---------- INFORMATION SHOWN

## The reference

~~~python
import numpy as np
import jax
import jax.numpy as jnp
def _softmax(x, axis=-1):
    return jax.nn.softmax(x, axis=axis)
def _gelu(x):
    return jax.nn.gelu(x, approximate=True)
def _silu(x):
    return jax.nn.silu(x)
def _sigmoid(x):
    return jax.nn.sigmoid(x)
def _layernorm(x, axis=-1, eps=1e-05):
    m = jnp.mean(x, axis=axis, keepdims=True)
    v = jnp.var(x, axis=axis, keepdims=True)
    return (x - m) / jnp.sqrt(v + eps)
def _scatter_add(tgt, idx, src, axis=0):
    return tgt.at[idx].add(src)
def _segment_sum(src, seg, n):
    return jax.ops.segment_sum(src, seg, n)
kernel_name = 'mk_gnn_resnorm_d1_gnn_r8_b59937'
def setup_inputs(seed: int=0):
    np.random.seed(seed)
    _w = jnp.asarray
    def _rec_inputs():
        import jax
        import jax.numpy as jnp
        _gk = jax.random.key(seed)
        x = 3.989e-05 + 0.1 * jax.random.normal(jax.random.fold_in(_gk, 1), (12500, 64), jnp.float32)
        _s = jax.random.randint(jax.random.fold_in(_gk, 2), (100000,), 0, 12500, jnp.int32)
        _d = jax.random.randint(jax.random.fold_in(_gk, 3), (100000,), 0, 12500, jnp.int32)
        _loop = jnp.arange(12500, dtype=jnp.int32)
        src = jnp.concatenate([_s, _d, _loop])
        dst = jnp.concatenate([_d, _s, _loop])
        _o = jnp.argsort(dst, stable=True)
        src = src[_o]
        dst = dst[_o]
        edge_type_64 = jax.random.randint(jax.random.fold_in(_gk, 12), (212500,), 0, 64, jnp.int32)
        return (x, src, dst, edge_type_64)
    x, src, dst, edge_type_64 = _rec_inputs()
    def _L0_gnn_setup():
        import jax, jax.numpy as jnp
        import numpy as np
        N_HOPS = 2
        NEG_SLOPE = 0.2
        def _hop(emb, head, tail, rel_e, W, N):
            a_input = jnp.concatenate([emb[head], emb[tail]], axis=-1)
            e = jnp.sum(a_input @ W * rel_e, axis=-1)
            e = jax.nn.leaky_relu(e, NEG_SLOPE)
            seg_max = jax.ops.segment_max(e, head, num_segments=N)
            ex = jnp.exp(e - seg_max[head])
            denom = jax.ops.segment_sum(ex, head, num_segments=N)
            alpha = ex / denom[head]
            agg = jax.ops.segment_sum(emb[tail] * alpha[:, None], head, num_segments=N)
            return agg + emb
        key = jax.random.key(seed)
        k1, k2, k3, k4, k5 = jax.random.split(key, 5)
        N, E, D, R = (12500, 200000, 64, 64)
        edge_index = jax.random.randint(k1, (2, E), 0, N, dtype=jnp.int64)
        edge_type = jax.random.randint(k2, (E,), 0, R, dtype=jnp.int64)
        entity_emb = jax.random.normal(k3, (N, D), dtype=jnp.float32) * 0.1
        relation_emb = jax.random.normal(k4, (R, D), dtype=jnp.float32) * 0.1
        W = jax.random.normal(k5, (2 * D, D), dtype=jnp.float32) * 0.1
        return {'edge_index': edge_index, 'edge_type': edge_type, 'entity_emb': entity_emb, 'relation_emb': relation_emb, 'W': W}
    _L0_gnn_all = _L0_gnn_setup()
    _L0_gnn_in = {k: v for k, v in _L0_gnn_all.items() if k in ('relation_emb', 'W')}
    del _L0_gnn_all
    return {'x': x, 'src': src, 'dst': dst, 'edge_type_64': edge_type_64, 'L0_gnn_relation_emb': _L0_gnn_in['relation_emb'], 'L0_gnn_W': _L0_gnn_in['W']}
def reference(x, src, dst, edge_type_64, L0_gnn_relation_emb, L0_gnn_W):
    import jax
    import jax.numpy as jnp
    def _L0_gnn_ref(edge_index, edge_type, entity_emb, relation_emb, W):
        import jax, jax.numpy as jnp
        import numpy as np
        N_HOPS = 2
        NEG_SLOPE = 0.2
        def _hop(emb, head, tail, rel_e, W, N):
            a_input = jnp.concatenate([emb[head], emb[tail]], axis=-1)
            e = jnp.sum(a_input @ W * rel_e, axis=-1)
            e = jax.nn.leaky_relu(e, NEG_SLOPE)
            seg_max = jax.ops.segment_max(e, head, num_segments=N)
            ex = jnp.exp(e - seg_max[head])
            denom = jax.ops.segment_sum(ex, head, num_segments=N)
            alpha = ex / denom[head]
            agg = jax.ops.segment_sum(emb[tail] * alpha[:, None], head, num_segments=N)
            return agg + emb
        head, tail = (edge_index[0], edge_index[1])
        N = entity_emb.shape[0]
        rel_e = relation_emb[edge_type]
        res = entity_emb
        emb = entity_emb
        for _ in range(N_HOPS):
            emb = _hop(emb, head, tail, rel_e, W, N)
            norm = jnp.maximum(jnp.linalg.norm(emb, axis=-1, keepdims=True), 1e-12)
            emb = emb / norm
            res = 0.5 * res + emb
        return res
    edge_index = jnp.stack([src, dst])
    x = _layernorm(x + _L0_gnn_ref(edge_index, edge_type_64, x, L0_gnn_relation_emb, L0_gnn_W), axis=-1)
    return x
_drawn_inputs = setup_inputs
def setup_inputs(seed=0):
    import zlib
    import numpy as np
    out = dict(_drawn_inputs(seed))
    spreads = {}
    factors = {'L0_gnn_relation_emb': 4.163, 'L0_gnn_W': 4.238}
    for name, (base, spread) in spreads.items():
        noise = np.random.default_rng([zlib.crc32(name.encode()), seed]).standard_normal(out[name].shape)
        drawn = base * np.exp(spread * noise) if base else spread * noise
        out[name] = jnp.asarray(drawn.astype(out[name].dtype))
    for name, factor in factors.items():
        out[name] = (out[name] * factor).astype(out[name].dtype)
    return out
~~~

--------------------
---------- INFORMATION SHOWN

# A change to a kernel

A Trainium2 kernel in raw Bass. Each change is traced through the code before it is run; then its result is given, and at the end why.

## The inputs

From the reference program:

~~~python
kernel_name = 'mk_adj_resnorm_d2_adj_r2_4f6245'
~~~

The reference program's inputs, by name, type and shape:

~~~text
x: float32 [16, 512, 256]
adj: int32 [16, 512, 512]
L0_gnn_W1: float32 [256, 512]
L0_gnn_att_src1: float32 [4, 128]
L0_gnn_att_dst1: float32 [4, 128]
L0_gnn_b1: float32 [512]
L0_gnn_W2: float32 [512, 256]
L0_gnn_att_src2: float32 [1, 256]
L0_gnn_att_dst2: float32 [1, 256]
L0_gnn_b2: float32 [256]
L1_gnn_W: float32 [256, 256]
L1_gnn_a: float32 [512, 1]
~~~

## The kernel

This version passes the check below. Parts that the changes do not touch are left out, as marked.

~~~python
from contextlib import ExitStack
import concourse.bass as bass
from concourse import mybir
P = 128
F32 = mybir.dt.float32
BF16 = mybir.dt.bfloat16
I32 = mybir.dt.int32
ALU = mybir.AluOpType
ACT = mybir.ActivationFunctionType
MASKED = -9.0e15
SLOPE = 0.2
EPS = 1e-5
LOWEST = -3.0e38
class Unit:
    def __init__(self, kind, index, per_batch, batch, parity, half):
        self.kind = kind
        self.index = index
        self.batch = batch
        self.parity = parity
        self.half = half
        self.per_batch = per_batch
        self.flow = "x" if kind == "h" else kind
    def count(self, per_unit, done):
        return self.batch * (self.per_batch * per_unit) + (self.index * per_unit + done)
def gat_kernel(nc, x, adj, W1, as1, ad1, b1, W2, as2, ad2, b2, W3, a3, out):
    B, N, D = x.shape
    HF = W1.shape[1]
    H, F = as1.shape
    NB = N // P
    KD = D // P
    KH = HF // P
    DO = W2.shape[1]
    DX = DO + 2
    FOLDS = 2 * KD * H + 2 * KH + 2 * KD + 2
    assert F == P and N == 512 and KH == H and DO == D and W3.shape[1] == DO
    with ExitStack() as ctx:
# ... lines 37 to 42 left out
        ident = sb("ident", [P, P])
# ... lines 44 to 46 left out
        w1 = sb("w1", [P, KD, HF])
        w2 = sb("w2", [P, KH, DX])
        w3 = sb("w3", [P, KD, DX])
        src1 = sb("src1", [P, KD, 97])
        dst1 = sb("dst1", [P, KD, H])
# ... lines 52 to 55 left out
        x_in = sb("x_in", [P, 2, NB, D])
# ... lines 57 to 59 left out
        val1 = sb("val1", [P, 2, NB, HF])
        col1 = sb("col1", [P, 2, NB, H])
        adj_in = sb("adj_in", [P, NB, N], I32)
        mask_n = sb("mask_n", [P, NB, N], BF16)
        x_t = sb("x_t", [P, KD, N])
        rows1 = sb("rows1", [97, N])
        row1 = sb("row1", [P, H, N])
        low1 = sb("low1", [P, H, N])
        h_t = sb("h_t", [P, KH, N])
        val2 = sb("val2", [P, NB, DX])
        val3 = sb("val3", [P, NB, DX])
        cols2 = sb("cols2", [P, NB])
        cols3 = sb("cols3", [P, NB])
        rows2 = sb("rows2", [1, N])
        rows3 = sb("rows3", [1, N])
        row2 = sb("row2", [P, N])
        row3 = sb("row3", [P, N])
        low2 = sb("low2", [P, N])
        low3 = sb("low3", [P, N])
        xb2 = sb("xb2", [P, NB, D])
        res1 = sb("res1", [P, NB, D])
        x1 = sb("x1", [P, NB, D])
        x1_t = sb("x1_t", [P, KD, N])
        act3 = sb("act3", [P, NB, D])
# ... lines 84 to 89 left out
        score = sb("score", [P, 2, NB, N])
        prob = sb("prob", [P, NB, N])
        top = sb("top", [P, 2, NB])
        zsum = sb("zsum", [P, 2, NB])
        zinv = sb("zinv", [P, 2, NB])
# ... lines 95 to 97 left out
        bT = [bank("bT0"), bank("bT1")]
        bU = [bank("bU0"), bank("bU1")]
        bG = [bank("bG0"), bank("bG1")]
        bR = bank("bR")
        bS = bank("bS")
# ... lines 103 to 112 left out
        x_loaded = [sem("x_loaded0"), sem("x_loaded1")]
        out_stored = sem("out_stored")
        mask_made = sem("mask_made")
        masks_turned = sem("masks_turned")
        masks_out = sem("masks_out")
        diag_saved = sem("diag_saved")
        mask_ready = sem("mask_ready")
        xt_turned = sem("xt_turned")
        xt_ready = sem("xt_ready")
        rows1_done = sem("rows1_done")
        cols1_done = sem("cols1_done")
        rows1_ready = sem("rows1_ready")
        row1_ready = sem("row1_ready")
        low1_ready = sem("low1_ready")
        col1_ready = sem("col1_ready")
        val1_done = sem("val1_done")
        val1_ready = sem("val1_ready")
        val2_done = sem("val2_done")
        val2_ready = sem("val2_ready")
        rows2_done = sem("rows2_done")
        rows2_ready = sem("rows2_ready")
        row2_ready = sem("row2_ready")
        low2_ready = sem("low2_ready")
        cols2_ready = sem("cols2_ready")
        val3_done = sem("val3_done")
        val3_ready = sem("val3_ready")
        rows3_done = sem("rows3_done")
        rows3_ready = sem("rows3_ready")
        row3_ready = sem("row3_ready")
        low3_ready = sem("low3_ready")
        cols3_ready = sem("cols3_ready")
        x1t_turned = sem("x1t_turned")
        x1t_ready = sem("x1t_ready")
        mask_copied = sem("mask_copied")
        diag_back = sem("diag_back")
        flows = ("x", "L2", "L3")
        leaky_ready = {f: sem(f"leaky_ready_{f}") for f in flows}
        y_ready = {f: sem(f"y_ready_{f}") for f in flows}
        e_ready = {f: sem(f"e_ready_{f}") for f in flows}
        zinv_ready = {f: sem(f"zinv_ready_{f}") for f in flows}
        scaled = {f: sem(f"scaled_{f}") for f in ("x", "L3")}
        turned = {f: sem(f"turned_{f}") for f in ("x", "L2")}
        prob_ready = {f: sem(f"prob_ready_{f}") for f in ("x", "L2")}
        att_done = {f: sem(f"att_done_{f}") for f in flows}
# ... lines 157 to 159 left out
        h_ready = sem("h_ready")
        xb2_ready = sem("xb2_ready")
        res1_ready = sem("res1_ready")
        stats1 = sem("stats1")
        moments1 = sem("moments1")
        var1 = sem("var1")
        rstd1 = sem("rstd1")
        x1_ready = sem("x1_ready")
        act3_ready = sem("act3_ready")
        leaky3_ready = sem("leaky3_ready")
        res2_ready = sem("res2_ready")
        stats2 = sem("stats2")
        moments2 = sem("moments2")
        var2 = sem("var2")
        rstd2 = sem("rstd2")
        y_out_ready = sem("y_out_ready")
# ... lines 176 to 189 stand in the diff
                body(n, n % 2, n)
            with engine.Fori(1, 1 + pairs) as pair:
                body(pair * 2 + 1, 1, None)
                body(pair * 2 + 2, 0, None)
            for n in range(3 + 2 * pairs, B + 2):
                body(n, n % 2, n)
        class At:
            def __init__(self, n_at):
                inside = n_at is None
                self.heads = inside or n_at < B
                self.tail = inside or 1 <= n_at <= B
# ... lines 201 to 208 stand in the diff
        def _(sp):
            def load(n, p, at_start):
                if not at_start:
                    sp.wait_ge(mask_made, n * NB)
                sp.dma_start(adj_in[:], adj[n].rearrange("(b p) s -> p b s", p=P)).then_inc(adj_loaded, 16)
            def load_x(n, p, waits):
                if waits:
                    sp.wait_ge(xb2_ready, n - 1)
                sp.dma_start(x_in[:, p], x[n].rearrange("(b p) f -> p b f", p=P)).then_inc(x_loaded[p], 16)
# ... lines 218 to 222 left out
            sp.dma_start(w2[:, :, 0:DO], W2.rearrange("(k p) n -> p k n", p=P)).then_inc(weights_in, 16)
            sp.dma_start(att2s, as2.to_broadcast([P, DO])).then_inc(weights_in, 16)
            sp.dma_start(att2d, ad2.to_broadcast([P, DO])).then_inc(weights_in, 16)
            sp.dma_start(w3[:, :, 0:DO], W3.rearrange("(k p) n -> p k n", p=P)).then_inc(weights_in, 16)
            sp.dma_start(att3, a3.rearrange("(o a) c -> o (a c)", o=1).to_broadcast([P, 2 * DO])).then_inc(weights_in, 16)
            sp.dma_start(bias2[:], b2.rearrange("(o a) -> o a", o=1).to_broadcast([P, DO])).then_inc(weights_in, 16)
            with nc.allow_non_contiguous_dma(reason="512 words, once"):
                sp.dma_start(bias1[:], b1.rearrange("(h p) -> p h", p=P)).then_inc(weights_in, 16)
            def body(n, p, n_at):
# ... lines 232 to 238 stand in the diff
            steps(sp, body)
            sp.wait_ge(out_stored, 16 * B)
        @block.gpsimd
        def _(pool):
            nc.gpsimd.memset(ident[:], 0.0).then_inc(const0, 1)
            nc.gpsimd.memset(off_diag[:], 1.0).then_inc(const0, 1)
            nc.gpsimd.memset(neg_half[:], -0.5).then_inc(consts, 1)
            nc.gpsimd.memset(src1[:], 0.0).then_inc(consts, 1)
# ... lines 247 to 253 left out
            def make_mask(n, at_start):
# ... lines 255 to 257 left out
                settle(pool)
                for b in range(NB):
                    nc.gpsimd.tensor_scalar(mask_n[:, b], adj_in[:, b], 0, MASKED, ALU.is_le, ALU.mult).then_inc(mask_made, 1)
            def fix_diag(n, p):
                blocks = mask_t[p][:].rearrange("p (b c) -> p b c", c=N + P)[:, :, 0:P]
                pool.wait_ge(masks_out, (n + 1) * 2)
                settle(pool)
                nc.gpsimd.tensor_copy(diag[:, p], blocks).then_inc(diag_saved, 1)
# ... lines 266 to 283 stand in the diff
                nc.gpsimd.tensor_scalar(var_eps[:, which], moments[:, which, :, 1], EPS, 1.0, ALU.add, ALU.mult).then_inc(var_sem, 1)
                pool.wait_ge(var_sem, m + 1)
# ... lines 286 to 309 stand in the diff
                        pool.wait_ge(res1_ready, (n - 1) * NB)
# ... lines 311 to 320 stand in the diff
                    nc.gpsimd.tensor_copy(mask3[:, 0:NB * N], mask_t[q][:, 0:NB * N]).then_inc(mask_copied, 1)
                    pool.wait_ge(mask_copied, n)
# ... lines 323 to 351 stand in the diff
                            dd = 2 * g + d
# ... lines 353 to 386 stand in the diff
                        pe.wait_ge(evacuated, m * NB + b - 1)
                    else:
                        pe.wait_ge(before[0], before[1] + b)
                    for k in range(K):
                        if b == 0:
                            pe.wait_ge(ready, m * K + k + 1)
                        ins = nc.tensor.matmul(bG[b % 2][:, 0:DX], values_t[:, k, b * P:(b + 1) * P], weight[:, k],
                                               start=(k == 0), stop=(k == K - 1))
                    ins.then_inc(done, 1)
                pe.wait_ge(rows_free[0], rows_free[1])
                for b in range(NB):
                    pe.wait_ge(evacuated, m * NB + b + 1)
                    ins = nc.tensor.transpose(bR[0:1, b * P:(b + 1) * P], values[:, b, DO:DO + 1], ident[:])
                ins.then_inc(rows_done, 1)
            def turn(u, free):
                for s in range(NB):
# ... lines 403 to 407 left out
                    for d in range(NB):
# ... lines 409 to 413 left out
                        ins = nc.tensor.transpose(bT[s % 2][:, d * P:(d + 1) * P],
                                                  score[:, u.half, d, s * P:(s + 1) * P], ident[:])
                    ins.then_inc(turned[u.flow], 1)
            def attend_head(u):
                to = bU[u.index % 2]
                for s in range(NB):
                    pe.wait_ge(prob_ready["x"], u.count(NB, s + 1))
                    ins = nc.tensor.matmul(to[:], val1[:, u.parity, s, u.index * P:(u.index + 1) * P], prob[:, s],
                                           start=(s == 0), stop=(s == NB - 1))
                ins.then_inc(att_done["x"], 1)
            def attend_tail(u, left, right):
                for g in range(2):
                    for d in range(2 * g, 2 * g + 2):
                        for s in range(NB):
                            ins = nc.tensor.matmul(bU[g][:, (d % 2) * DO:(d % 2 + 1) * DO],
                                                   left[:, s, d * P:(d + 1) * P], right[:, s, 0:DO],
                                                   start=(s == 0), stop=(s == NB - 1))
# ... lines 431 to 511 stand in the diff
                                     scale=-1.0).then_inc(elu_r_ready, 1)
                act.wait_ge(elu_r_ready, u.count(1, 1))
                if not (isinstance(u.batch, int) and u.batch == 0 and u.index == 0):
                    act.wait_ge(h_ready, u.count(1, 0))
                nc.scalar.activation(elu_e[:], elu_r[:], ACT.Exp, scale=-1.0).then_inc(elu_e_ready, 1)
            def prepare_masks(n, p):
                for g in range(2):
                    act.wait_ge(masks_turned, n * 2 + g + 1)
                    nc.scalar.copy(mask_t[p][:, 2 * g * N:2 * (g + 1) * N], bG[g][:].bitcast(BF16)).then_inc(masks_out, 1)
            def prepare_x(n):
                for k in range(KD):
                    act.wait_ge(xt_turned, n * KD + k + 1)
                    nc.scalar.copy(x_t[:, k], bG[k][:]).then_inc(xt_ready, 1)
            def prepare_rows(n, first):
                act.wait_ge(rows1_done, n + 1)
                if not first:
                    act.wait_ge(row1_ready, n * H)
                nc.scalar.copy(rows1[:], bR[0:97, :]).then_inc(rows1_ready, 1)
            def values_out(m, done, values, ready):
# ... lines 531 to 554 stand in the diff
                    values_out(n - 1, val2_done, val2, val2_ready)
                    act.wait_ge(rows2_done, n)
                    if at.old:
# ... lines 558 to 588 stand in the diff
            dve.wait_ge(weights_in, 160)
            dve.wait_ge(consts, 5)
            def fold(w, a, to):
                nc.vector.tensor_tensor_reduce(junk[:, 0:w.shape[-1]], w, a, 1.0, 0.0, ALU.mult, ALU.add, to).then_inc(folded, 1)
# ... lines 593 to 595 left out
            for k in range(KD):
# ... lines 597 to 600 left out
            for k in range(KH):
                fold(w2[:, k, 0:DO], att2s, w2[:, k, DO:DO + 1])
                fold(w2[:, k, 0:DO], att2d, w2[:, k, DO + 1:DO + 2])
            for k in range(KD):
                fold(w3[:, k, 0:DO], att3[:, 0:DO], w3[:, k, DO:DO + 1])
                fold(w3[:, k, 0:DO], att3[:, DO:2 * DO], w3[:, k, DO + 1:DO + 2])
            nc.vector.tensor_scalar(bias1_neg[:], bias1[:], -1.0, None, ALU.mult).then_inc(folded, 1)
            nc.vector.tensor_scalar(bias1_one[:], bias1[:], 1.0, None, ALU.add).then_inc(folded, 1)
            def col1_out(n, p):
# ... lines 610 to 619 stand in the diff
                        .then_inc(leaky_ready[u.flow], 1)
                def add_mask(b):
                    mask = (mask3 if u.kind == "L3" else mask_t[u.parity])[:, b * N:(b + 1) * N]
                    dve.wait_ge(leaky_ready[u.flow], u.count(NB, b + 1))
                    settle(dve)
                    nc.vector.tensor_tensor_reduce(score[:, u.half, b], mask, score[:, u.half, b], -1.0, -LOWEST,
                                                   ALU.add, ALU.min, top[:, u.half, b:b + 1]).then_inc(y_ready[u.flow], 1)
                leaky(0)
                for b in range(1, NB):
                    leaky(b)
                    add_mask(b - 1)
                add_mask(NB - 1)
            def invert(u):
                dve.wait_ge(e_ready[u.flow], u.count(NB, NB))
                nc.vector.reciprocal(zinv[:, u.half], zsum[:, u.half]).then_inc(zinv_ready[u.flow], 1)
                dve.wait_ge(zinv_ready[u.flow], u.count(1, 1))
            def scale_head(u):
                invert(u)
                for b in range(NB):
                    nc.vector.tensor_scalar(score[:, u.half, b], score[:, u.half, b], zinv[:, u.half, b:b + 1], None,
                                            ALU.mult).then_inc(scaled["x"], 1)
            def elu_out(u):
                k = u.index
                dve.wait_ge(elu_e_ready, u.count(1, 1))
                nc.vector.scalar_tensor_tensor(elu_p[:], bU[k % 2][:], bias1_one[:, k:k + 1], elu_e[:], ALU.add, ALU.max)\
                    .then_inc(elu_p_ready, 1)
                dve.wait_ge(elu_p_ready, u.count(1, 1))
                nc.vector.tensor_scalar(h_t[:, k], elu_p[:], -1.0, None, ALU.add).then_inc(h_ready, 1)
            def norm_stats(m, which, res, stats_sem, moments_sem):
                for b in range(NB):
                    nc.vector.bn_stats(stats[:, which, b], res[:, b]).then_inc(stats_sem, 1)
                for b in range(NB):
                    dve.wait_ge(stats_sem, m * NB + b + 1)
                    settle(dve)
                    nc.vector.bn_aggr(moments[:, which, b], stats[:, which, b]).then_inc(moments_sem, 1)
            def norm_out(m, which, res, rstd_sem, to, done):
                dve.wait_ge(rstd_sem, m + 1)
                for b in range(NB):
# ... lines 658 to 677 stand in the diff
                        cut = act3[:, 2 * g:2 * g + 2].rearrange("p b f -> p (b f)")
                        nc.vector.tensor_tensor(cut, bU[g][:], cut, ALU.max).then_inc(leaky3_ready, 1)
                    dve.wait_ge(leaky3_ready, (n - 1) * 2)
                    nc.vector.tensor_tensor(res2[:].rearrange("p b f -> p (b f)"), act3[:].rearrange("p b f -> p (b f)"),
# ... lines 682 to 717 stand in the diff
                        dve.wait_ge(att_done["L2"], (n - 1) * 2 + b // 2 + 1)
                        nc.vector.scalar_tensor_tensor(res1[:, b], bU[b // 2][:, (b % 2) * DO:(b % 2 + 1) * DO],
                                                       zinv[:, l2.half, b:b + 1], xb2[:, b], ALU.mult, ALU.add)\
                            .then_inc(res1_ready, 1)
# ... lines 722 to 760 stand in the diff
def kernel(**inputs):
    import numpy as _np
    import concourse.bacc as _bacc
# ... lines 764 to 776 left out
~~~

--------------------

- PROBLEM STATEMENT
In the data above, find the line with "B, N, D = x.shape" and the line with "# ... lines 37 to 42 left out". Retype both, plus every line between them, exactly.

- ANSWER FOR THIS EXERCISE
    B, N, D = x.shape
    HF = W1.shape[1]
    H, F = as1.shape
    NB = N // P
    KD = D // P
    KH = HF // P
    DO = W2.shape[1]
    DX = DO + 2
    FOLDS = 2 * KD * H + 2 * KH + 2 * KD + 2
    assert F == P and N == 512 and KH == H and DO == D and W3.shape[1] == DO
    with ExitStack() as ctx:
# ... lines 37 to 42 left out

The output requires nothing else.